January 30, 2013 at 5:54 p.m.

Bermuda Docs review: The Imposter *****

A true contemporary story

By By Guluzar Ritchie- | Comments: 0 | Leave a comment

FRIDAY, NOV. 16:

The Imposter *****

Director: Bart Layton
Country: UK
Rated: R
Showing: At BUEI at 5:15pm on Sunday. Preceded by Italy, Love It Or Leave It at 3pm.

 

The Imposter is a compelling film noir documentary circling in the mazes of deception.

It is an excellent, mind-boggling film about a story that would be completely unbelievable if it weren’t true.

In Bart Layton’s gripping documentary, French serial imposter Frédéric Bourdin, an extraordinarily talented compulsive con artist, gets to tell us a personal story, one of his many twisted and delusional tales, of a missing teenage boy from Texas named Nicholas Barclay.

In 1994, 13-year-old blond, blue-eyed Nicholas doesn’t return home from a basketball game in San Antonia Texas.
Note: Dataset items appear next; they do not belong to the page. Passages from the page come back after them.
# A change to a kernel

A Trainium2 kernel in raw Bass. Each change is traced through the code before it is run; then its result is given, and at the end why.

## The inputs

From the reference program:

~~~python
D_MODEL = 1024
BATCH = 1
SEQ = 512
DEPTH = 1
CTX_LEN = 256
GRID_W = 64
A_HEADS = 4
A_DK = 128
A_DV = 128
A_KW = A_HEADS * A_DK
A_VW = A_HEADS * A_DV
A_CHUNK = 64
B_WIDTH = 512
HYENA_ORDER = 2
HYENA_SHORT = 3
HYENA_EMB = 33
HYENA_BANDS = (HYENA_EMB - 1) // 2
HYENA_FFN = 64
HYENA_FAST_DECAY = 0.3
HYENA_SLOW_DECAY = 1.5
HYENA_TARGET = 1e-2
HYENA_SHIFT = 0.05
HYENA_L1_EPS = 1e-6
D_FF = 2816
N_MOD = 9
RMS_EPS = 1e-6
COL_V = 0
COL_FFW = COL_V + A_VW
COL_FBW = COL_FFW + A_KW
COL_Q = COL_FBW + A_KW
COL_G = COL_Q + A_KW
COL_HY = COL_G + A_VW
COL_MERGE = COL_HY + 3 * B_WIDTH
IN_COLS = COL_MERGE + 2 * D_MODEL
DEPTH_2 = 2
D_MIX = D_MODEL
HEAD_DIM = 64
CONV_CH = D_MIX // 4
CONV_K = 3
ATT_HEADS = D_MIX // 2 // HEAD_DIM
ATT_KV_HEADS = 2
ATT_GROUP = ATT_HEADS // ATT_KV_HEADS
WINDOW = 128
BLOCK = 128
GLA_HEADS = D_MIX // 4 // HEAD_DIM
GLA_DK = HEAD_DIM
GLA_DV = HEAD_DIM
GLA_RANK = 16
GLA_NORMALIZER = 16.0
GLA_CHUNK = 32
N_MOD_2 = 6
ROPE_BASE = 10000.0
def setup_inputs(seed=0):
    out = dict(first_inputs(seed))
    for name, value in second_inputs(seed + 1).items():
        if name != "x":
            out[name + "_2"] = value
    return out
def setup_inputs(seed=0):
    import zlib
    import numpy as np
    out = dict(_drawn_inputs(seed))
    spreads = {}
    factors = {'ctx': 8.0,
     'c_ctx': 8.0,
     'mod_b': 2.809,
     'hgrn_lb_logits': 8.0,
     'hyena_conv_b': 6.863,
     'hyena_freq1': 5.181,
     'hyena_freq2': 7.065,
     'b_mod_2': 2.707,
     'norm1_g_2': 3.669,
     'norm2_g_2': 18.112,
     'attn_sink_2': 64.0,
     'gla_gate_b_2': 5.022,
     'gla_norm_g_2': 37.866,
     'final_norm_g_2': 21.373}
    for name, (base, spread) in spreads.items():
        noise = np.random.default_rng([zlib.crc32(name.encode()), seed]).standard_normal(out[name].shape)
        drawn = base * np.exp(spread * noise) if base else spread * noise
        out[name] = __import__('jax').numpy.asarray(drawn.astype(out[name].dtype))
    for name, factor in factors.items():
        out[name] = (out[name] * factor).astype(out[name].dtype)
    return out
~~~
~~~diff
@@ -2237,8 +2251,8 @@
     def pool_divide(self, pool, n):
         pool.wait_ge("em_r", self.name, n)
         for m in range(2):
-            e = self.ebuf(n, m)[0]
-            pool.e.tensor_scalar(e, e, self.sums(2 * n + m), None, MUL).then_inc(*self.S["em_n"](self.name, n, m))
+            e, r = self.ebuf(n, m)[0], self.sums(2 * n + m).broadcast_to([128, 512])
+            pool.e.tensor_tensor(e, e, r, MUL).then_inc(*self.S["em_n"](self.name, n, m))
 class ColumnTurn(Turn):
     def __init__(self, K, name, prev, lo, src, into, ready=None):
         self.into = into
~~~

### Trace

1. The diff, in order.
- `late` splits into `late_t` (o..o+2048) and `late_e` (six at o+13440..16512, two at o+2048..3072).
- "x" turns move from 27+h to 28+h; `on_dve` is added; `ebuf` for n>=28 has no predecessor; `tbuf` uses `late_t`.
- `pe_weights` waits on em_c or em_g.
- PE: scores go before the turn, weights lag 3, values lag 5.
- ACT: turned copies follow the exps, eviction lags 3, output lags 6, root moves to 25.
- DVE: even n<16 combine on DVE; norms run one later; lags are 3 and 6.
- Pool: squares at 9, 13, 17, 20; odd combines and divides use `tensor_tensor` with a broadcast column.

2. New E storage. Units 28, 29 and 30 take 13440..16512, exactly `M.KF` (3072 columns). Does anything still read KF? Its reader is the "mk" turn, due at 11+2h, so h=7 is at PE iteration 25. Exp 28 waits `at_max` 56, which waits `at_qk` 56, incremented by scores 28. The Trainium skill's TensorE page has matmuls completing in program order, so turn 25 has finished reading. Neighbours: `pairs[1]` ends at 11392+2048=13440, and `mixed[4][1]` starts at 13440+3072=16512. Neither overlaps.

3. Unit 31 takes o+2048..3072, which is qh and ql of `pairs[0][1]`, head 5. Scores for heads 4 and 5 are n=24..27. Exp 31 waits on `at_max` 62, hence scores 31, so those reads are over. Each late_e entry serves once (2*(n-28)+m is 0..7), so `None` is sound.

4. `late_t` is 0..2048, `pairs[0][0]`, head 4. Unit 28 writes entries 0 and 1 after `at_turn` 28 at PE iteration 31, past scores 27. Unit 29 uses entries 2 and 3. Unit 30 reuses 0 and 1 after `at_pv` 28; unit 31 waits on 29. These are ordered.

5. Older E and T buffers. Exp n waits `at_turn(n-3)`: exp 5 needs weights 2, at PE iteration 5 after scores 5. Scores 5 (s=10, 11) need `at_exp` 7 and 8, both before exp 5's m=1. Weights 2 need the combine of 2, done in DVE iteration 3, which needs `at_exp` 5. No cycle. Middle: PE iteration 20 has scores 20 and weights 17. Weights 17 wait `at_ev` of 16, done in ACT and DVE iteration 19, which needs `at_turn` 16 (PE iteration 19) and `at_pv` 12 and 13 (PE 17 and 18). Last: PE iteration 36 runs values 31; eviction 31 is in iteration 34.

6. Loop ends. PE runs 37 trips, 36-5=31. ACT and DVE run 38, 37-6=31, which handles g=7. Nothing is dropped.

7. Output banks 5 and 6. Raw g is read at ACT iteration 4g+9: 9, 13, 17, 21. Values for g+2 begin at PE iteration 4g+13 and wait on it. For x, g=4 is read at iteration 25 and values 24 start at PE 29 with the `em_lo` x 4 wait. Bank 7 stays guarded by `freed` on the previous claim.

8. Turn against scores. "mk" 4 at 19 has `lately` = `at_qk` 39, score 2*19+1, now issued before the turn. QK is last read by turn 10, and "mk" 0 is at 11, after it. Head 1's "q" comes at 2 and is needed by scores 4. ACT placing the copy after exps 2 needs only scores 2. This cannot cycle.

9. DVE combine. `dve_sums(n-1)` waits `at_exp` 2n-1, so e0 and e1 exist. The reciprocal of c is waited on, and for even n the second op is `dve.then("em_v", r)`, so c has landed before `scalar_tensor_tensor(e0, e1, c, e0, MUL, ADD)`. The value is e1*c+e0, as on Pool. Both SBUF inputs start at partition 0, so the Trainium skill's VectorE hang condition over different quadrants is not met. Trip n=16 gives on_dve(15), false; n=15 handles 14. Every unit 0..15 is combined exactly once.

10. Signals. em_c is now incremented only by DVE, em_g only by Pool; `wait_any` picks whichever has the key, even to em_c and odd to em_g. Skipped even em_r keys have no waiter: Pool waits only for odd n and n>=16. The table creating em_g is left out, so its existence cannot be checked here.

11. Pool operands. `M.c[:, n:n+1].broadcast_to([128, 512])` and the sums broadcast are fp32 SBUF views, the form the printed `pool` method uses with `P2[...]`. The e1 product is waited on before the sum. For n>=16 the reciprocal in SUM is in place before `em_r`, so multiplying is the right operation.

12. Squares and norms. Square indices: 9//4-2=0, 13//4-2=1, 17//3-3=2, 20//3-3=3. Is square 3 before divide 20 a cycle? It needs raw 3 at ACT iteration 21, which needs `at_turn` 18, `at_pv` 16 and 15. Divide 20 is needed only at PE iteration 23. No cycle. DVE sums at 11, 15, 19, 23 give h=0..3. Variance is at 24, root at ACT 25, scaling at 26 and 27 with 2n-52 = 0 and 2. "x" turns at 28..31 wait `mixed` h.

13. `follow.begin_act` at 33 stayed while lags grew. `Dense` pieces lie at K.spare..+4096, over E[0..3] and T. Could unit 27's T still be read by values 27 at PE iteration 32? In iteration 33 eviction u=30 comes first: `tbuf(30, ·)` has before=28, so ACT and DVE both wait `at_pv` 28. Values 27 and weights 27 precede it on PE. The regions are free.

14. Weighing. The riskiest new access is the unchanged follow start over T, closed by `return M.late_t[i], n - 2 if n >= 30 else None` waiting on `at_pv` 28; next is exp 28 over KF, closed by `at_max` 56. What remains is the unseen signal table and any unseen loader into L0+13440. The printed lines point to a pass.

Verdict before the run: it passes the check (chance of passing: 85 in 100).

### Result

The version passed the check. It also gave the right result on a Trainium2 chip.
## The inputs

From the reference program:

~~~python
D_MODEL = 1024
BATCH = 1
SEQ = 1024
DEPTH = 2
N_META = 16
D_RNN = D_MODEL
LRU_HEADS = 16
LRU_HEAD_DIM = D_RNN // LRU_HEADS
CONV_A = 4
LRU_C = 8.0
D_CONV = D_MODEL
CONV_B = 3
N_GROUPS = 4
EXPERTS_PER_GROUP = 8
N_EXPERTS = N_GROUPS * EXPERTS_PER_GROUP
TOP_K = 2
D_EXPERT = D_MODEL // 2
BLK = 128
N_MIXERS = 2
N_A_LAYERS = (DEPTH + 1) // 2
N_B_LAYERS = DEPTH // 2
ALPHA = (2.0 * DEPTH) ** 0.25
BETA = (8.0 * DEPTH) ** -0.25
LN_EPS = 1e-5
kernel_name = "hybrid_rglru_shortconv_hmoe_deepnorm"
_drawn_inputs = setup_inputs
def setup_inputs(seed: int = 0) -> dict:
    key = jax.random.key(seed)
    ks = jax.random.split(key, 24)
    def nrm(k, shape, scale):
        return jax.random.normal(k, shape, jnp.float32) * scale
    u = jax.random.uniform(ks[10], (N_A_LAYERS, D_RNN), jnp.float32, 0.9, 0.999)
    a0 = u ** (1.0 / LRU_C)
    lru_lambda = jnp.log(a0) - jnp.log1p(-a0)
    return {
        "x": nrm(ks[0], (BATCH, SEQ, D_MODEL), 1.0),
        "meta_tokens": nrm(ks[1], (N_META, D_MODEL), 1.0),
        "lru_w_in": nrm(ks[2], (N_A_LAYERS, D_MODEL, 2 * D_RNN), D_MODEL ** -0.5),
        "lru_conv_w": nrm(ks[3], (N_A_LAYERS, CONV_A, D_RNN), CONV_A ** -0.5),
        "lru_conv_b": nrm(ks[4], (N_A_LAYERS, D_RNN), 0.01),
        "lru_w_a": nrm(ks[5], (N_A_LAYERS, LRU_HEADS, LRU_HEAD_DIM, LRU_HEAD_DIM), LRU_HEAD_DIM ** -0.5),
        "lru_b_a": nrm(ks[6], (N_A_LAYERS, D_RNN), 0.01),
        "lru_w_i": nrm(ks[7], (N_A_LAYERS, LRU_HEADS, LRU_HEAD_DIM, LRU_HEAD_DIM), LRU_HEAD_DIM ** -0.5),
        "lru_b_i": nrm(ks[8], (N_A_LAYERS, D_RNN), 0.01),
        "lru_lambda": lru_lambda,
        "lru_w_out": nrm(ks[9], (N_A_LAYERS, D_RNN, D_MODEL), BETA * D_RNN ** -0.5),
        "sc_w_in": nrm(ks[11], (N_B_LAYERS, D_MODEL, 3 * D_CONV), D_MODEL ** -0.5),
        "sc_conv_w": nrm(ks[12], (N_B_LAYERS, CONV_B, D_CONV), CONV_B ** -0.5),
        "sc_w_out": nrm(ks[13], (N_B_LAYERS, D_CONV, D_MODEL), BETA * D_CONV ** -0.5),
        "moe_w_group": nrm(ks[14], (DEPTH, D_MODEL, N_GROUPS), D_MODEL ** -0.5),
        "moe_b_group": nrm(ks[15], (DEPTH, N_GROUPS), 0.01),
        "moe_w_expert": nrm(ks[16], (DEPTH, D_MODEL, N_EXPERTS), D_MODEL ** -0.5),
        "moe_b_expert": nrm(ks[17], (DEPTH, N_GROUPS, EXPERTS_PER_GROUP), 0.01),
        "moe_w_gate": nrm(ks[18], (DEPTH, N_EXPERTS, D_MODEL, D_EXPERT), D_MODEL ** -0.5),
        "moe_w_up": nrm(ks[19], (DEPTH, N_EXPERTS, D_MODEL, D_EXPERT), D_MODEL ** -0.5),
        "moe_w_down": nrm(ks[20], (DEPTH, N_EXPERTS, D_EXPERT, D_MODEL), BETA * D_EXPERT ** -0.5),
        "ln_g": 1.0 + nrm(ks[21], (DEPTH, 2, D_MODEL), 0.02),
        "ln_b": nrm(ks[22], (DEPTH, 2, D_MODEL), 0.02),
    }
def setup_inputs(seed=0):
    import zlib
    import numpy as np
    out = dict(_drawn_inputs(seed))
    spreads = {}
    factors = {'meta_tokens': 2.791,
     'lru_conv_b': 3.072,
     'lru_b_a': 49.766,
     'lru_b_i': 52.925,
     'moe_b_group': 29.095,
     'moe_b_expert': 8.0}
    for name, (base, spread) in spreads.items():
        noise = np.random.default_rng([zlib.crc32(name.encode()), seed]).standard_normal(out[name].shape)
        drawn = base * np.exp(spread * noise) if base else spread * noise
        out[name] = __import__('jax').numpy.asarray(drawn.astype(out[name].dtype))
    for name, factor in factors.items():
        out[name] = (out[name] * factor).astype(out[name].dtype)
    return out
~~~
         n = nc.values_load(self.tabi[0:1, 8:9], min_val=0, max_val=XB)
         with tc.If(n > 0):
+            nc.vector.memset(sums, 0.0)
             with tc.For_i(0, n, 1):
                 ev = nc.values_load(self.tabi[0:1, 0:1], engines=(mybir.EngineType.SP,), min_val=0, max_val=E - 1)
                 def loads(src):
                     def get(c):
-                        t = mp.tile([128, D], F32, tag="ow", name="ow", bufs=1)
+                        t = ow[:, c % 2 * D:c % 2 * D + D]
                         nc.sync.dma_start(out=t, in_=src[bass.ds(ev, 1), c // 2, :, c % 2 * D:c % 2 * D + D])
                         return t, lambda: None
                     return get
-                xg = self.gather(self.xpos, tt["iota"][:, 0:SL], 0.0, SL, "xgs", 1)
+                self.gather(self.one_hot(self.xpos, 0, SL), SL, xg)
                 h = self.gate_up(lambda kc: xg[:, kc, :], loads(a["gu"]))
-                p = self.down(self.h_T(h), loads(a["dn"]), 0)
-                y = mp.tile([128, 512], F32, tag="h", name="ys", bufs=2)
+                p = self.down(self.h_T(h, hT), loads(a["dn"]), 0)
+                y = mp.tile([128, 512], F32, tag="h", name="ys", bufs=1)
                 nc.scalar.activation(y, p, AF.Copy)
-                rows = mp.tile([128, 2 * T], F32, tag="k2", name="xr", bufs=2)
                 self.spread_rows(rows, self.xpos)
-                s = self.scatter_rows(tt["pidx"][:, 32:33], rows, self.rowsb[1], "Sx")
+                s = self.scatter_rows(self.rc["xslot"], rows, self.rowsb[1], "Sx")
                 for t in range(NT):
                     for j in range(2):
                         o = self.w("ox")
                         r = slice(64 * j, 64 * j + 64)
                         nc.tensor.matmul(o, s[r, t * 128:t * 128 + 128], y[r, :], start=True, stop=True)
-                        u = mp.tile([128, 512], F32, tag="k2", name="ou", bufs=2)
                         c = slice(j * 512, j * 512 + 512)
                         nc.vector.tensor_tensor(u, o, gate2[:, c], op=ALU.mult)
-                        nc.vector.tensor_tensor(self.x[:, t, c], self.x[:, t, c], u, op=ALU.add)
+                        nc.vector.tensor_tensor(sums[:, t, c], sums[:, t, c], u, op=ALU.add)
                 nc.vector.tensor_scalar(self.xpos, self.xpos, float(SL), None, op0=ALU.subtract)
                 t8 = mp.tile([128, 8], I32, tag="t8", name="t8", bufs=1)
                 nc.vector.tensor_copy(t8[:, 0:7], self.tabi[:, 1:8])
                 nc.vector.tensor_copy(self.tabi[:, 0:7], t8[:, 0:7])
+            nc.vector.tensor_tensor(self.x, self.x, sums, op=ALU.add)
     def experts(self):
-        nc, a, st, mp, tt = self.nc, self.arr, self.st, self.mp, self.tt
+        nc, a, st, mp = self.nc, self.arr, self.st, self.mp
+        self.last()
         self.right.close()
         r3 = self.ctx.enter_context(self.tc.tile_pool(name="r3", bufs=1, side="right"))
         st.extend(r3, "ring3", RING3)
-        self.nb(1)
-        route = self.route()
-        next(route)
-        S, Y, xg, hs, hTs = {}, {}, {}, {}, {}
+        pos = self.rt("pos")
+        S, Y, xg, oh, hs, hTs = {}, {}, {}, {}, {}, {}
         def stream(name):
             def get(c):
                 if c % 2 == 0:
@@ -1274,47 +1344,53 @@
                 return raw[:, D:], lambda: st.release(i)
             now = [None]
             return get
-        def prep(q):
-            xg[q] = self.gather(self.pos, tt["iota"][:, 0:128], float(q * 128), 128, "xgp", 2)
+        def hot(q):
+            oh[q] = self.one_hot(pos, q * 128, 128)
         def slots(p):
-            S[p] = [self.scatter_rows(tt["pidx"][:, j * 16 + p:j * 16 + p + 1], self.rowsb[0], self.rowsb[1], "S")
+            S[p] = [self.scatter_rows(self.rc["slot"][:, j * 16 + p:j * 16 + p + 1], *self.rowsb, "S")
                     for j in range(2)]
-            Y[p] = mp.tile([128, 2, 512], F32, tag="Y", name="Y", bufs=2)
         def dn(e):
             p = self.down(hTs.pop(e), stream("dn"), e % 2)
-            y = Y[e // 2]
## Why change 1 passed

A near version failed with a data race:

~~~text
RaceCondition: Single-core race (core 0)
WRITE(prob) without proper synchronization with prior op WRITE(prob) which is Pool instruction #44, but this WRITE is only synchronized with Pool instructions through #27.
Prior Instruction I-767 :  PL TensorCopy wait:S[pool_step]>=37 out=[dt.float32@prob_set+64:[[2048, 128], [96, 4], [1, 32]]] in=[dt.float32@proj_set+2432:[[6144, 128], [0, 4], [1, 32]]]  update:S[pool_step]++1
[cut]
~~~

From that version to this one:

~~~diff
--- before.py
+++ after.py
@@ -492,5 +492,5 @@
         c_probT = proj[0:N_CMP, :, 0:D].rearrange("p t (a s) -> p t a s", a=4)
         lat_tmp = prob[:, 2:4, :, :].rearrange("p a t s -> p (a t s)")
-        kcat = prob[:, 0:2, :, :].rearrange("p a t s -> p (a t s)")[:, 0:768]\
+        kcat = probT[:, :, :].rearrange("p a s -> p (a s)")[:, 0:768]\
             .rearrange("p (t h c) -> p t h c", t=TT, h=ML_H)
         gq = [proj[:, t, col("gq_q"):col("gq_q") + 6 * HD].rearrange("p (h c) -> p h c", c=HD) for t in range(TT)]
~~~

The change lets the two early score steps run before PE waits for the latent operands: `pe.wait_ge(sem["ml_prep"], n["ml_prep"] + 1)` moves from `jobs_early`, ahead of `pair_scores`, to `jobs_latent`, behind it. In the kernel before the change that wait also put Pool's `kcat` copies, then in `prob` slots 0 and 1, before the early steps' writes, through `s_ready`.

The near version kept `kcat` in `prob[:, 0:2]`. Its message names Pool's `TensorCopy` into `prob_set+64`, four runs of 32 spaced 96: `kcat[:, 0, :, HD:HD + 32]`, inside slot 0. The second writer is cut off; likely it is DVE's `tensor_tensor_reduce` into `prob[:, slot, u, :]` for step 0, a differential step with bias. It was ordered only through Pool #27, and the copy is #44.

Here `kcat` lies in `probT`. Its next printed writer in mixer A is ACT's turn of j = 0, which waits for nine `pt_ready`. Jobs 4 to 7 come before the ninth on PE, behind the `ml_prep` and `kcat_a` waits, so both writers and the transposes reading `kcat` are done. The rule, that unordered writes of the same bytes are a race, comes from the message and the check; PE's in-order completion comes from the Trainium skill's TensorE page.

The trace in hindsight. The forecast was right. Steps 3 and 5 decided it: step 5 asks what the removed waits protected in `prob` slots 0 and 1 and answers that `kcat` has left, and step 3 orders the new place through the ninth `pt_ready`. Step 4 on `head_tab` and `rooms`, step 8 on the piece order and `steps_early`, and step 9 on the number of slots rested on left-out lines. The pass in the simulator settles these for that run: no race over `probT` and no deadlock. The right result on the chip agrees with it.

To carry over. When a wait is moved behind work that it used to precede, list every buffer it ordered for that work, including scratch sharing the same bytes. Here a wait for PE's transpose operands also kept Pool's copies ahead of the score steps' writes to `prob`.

Three and half years later his family receives an astonishing call stating that he had been found extremely traumatized in a small town called Linares, Spain. The rest of the film unravels the bizarre ‘reunification’ of the family and the 23-year-old French Algerian, olive skinned, brown-eyed Frédéric Bourdin posing as the family’s long lost missing child.

The real life private detective Charlie Parker is the icing on the cake, Parker is a larger-than-life Texan in braces, white shirt and tie, slicked back snowy hair and a chirpy demeanor, fictional character made in flesh.

Blurred boundaries

Layton with the use of cinematography, characters and the hard to believe true-life events deliberately blur the distinguishing boundaries between fiction and documentary.  The film, with the stylistically re-enacted scenes, through the use of mise-en-scène and the well-calculated suspense structure constantly oscillates between mysterious, gloomy film noir and a mind-blowing true crime documentary.
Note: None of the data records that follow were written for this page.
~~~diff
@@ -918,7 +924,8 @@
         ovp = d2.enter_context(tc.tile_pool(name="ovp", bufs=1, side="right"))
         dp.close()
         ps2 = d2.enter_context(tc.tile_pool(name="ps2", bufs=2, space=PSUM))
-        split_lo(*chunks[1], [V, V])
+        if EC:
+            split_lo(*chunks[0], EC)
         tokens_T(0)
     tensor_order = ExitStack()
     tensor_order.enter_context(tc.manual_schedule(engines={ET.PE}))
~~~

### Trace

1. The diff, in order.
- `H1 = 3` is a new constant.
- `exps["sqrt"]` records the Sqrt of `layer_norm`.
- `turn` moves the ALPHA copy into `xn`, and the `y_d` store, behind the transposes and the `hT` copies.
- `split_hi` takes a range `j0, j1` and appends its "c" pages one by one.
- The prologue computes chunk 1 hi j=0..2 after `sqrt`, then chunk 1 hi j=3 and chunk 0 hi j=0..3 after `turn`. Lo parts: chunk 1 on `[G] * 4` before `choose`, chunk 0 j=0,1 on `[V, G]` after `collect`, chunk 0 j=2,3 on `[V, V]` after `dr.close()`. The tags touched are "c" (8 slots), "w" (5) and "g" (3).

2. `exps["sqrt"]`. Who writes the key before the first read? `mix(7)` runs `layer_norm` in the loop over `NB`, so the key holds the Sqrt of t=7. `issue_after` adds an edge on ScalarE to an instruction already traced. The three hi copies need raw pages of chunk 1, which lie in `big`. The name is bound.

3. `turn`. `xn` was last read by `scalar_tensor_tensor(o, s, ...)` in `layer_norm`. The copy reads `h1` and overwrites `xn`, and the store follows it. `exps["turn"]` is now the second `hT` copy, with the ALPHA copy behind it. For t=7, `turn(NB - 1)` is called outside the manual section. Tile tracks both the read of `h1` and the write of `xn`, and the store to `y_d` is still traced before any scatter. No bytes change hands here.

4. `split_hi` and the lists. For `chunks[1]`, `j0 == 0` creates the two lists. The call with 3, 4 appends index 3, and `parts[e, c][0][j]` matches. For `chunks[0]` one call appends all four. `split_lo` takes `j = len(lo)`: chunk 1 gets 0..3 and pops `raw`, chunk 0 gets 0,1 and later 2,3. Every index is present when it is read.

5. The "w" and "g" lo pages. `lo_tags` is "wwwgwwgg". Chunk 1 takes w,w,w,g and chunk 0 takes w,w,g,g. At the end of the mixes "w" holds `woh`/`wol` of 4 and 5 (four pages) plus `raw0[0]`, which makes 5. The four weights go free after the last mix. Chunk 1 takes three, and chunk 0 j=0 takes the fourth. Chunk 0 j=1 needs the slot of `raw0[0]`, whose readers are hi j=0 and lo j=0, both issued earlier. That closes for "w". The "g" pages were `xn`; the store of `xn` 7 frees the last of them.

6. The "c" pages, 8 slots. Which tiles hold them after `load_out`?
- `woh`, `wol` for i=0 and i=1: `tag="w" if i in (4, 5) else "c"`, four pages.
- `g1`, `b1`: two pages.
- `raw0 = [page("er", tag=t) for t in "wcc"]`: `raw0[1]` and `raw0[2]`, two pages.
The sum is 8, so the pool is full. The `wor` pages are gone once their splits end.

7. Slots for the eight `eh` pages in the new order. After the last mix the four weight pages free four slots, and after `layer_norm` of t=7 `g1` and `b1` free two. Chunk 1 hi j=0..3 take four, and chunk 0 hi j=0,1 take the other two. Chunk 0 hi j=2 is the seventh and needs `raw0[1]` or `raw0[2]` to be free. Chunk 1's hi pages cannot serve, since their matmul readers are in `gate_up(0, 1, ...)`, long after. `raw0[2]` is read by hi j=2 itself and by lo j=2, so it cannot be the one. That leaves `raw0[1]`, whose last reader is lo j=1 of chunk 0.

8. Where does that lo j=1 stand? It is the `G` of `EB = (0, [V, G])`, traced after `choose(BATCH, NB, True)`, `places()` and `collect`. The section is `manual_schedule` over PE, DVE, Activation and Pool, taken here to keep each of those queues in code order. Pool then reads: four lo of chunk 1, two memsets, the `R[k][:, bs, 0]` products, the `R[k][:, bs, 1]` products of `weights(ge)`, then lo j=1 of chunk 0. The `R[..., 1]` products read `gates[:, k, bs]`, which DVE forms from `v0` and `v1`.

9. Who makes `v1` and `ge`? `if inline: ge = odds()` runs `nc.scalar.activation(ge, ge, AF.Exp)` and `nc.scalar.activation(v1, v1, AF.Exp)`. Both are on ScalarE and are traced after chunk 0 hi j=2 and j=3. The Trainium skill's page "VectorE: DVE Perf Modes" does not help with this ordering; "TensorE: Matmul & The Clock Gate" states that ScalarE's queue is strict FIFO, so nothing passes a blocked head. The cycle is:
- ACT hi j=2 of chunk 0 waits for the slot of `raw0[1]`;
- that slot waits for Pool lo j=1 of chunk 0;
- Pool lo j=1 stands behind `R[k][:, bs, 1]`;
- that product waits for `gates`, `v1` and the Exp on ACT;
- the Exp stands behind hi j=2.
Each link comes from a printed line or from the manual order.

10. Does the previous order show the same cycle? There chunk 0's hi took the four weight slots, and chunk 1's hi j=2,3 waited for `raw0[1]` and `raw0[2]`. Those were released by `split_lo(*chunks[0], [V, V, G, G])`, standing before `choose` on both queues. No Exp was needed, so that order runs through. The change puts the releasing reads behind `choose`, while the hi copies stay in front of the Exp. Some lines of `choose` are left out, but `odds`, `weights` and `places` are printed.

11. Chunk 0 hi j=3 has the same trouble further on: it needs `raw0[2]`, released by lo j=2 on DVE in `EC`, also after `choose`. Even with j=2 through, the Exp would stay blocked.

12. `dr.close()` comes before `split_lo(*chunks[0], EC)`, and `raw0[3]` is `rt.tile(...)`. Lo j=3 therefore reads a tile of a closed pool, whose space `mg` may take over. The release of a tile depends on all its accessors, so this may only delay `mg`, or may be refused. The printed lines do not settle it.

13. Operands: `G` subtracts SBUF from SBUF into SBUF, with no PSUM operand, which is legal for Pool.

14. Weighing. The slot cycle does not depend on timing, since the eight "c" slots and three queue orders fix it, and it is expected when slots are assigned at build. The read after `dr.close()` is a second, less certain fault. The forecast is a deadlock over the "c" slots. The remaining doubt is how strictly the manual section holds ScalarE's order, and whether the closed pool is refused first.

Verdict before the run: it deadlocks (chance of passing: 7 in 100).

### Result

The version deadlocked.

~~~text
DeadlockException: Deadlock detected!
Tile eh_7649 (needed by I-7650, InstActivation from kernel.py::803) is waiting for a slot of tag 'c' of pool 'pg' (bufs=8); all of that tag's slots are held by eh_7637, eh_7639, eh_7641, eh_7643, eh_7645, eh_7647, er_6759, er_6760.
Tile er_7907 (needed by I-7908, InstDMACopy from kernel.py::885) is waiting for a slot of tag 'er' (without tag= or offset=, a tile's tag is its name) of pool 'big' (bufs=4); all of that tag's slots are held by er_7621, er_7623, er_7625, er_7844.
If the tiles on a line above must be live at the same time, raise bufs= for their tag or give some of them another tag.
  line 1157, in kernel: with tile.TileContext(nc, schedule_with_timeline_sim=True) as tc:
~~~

‘Deception’ is under investigation here, ‘deception’ of any kind in multitude layers and levels. How Bourdin with his increasingly complicated con game in the Nicholas Barclay’s incident manages to fool countless times authorities, press, police, the family and the entire US.

The family has a single unified voice and conviction almost like a singular character, is it possible that the very family Bourdin is trying to deceive is also diabolically talented and deceiving him in return? Or the psychology of desperation to reunite missing Nicholas led the family to self-deception to an extent?

As Bourdin tries to pursue his case with Nicholas’s family, the audience’s opinion and feeling constantly kept in shift through out the film. Bourdin the troubled soul, an un-wanted deeply hurt child in search of a family, warmth and love, Bourdin the charming, evil sociopath. The truth becomes almost an ultimate unattainable myth as the seductive pathological liar taking us deeper into the rabbit hole.

The Imposter introduces a new twist on every turn, keeping us on cliffhangers while raising more questions than it answers. It is a true contemporary story-telling.